Tuesday, October 3, 2017

In short: Slit Mouth Woman in LA (2014)

Apparently, that horrid orange guy with the alien on his head on Twitter is right and the US of A do have an illegal immigration problem. Los Angeles, at least, is invaded by a group of low budget filmmakers from Japan going Bulgaria on the place. No wait, that’s the production history of the film, not the plot. In the plot, there’s a curious, unexplained (and never to be explained by the film) accumulation of killings related to Japanese urban legends suddenly happening in Los Angeles. In various, anthology-style episodes, the Slit Mouth(ed) Woman does her thing (and is indeed beautiful), a kokkuri-san (imagine a Japanese version of ouija) session causes murder and undeath, and so on, and so forth. Why, things become so bad, one Furen, Evil Hunter – that’s what it says on screen - (Eiji Inoue) travels to the city for some Japanese style monster bashing.

After this, I honestly hope Japanese budget filmmakers hopping over to Los Angeles to shoot something fast and cheap will become a thing exactly like US action films shot in Bulgaria, for while this certainly is neither a deep, nor a creepy, nor a clever movie, it certainly is a fun one. The directors/writers – Akira Hirose, Hiro Kay, Kazuya Ogawa and Takeshi Sone – seem to have a lot of fun imagining Japanese urban legends happening in the US, and who could blame them?

A large part of the film’s charm is based on the feeling of cultural whiplash watching it may cause. It’s not just that Los Angeles’s population of Japanese citizens seems to float around fifty percent (this is not a complaint), it’s that all the white people in the film don’t conform to the clichés of US horror movie characters but to those of Japanese horror movie characters, leading to an LA based film that’s full of guys and gals of the types you’ll more often meet in anime or in (movie) Tokyo; the slightly alienating – or at least very weird – effect is further enhanced by the quality of the actors playing these characters, for their acting is off in various typical indie horror ways anyway, resulting in moments when writing and acting come together or apart in the most bizarre ways.

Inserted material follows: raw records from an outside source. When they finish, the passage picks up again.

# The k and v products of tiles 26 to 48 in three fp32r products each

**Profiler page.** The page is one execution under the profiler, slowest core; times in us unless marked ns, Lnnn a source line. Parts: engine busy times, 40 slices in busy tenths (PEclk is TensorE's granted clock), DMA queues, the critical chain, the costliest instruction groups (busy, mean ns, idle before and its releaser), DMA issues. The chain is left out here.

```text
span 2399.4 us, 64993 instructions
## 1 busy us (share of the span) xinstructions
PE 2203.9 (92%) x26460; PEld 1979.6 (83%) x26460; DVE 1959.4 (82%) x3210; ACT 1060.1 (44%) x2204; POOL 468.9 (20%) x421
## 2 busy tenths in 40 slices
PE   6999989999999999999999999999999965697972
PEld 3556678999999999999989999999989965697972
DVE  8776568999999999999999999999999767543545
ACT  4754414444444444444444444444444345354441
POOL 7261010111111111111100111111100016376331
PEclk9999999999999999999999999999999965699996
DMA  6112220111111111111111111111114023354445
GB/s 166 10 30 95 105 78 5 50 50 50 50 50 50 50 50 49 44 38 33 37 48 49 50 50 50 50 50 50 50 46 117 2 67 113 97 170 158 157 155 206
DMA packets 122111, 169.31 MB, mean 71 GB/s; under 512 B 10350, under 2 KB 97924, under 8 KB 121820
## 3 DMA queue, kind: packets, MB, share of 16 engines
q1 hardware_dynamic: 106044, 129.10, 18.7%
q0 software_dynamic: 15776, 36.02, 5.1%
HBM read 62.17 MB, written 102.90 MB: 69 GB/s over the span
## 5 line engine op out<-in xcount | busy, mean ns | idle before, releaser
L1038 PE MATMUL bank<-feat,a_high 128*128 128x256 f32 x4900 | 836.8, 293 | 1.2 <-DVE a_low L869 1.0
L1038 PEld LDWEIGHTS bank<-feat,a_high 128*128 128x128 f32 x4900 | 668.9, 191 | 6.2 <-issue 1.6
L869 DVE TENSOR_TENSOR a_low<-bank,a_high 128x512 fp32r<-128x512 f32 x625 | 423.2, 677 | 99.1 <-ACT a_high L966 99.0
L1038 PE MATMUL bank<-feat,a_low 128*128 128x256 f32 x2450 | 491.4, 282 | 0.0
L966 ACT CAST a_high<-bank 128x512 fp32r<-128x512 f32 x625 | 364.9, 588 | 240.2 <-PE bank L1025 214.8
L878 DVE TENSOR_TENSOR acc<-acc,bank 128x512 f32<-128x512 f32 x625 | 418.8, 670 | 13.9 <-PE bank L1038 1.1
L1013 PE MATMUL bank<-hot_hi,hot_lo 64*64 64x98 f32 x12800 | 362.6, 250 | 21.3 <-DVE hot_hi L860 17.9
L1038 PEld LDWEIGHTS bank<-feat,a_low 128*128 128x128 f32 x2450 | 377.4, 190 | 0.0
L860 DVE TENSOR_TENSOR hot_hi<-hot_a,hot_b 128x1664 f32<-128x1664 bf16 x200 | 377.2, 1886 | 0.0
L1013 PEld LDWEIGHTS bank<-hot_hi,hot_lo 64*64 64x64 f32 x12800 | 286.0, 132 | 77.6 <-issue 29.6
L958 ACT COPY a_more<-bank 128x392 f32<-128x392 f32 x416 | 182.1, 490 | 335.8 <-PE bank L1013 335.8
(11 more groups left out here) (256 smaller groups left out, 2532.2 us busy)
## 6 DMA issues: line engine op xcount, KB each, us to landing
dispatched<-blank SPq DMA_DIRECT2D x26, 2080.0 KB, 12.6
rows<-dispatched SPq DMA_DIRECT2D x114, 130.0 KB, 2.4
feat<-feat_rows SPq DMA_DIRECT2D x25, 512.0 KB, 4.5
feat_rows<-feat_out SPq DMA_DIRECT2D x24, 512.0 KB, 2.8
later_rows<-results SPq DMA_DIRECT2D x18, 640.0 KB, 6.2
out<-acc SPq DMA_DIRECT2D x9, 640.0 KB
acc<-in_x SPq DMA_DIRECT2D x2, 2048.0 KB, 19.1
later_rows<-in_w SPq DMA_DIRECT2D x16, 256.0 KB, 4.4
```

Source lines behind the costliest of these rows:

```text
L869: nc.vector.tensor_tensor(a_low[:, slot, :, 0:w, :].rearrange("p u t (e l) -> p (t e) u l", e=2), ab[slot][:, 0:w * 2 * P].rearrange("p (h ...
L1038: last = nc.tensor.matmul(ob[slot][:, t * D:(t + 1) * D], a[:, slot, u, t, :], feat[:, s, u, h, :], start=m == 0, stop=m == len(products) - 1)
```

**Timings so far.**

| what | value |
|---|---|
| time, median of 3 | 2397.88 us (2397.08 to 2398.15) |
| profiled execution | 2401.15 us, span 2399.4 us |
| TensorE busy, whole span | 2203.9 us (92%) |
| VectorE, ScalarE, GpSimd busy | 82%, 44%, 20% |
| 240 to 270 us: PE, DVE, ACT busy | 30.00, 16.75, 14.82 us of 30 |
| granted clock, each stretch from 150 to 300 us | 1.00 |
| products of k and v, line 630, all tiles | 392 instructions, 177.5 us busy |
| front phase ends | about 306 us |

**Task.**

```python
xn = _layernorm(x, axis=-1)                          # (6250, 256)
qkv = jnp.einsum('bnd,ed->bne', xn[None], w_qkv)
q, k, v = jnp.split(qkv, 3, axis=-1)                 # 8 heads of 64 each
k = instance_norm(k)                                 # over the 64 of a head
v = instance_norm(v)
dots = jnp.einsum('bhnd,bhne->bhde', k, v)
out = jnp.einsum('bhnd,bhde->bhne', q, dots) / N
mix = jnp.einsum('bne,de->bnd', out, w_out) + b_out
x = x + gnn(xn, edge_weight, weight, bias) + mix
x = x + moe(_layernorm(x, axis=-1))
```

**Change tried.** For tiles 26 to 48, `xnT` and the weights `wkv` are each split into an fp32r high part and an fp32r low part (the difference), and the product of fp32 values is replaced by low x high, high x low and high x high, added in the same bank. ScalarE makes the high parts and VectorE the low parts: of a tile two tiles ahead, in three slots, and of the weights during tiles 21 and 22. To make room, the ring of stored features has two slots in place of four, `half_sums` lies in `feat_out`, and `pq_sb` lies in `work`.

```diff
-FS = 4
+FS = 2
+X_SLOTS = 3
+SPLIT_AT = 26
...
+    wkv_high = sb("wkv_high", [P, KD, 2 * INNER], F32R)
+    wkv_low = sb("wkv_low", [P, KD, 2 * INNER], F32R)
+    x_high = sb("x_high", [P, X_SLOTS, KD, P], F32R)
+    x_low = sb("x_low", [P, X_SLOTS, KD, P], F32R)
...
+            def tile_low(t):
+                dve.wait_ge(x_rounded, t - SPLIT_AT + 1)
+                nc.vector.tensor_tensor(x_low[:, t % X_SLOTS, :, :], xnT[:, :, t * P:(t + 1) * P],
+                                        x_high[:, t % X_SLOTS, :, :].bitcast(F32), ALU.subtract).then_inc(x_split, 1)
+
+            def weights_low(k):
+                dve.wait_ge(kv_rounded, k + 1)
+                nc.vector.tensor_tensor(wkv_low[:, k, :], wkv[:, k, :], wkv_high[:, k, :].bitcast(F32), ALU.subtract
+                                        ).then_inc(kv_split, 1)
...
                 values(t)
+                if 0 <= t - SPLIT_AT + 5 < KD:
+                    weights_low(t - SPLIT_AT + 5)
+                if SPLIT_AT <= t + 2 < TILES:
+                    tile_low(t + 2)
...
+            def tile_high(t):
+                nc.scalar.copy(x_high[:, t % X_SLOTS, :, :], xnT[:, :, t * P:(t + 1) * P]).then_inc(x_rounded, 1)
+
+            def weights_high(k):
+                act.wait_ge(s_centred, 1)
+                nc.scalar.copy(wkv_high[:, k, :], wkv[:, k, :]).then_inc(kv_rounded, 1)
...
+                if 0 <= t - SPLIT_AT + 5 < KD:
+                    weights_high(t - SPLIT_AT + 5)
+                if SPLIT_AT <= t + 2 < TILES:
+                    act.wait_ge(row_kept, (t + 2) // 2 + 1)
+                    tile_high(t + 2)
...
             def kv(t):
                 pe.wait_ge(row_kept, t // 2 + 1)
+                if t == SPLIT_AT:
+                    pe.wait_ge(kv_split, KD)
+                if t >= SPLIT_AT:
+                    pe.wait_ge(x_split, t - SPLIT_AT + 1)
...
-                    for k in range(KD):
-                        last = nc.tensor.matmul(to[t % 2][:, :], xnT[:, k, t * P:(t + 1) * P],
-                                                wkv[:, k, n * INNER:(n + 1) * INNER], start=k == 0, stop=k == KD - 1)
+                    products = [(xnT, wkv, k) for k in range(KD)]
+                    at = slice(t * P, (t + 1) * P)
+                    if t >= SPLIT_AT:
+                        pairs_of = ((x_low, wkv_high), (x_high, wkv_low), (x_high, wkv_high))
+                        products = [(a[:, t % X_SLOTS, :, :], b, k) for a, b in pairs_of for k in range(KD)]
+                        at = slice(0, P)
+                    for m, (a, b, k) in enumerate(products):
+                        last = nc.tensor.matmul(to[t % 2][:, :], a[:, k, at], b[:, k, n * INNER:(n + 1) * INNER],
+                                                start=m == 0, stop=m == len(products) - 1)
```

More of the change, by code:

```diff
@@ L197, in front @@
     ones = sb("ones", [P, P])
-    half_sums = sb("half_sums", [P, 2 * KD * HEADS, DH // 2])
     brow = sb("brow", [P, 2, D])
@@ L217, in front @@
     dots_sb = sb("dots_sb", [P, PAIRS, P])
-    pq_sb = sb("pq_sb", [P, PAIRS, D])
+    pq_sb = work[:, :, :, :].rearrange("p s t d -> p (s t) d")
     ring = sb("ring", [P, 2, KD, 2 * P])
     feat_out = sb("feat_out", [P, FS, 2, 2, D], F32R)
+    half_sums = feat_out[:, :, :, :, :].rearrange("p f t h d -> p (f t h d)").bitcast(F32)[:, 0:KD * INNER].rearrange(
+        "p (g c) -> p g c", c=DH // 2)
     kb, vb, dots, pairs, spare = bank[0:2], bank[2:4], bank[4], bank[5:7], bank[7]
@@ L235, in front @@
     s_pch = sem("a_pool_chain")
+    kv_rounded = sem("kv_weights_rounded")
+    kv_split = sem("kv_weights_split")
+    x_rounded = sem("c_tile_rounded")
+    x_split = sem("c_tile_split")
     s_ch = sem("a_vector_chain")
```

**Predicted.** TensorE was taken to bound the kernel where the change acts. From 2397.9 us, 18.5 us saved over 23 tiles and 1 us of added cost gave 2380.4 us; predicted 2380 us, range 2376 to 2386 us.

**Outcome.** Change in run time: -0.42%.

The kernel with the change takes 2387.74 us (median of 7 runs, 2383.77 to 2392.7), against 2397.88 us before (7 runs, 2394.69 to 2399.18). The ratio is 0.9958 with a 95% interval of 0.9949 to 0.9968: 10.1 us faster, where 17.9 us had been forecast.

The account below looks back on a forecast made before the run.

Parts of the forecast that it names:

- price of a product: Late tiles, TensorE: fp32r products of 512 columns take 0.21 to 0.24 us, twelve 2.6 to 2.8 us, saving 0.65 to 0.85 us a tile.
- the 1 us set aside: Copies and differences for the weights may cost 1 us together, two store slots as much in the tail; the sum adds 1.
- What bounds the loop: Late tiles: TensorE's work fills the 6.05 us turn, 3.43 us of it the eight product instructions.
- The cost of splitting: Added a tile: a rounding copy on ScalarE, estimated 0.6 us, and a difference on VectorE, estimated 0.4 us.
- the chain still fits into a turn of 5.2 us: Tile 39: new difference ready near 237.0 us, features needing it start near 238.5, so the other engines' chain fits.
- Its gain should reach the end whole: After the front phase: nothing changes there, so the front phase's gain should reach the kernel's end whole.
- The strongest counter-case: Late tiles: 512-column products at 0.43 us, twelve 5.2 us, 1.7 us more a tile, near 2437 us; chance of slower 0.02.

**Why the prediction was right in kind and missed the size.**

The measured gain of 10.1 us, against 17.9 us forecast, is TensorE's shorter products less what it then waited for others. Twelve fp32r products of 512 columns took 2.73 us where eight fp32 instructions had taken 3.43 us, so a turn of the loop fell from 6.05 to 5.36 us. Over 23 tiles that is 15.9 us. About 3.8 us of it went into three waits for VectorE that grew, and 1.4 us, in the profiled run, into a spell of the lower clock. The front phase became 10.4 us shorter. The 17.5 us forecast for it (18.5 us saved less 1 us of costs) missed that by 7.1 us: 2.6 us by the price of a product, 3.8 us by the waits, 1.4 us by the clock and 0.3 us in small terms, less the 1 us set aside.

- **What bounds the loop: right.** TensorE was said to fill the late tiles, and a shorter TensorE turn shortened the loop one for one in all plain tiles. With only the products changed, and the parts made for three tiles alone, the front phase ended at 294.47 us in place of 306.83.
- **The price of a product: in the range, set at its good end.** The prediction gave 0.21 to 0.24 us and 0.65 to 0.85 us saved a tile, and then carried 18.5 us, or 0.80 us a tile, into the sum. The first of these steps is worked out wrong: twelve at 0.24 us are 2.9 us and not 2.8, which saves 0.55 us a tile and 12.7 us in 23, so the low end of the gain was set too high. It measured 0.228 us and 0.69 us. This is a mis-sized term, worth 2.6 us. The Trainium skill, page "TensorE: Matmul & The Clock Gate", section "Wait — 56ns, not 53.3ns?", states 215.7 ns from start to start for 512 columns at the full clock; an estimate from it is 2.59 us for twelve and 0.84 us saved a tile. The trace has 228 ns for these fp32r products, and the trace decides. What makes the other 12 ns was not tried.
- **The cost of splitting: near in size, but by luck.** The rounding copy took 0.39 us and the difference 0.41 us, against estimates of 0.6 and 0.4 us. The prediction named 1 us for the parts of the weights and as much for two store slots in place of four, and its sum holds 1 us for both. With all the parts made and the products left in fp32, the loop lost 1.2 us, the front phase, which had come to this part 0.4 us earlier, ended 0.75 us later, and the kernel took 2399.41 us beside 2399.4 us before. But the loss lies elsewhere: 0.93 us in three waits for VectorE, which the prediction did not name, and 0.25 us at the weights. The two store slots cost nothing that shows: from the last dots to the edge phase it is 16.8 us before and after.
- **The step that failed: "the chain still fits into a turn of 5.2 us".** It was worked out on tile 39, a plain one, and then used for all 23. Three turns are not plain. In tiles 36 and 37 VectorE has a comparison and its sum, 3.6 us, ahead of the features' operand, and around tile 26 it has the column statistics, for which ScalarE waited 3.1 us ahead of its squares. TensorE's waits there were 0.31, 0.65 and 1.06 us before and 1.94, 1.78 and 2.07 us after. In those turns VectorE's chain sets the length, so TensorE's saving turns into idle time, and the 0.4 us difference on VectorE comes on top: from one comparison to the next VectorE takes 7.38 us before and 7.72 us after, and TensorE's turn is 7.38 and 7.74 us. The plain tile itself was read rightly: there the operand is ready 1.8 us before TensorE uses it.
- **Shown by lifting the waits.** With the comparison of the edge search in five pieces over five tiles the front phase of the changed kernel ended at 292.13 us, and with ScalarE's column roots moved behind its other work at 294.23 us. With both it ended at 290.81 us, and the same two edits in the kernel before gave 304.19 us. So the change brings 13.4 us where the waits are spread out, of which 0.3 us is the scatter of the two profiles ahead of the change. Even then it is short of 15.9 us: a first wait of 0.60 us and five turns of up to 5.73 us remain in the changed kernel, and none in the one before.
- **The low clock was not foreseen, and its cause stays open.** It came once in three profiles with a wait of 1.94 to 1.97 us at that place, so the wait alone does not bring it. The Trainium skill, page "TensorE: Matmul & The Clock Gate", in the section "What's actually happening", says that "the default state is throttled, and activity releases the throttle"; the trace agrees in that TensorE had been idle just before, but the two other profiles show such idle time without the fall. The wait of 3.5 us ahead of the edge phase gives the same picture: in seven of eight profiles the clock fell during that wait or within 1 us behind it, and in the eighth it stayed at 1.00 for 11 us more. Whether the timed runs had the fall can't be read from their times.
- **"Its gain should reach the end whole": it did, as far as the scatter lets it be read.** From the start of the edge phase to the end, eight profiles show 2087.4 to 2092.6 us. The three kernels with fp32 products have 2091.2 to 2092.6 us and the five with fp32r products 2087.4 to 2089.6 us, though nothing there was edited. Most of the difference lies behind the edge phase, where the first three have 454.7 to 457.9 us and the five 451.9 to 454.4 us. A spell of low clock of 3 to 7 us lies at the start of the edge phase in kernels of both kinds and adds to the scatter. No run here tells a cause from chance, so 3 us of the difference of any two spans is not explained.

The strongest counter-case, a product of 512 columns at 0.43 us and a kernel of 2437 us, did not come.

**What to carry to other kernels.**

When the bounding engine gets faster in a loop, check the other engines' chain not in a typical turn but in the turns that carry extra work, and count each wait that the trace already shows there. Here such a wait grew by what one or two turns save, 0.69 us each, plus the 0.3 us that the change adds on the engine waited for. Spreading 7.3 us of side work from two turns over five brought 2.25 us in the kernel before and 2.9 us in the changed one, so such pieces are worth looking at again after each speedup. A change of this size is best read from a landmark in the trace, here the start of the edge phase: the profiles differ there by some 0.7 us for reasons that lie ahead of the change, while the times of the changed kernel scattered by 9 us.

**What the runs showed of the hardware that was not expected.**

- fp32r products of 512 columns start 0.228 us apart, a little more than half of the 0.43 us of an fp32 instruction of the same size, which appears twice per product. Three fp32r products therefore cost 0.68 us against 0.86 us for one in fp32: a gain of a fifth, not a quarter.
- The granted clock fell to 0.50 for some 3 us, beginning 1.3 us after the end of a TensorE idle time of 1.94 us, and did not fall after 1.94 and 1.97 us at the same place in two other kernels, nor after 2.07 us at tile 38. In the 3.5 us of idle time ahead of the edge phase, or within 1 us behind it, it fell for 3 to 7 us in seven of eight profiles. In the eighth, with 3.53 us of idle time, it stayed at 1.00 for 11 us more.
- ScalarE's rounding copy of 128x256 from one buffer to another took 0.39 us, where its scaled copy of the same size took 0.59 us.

If this sounds as if I were looking down on the film, nothing could be further from the truth. We all have, after all, seen many a film made by US filmmakers who just don’t get the foreign setting they are using at all. This turnabout isn’t just fair play, but it’s also a great example of cultural bastardisation, of artists playing around with the elements of a foreign (or should I say “strange” in this context) culture, understanding about half of it, and building something new and weird nobody actually coming from the place would ever be able to dream up.


Add to this the film’s sprightly pace, decent to good special effects and its goofy lovability, and you could do worse than stream this on a rainy evening. I actually found it among the dregs of cheap horror films on Amazon Prime, and certainly became a little happier watching it.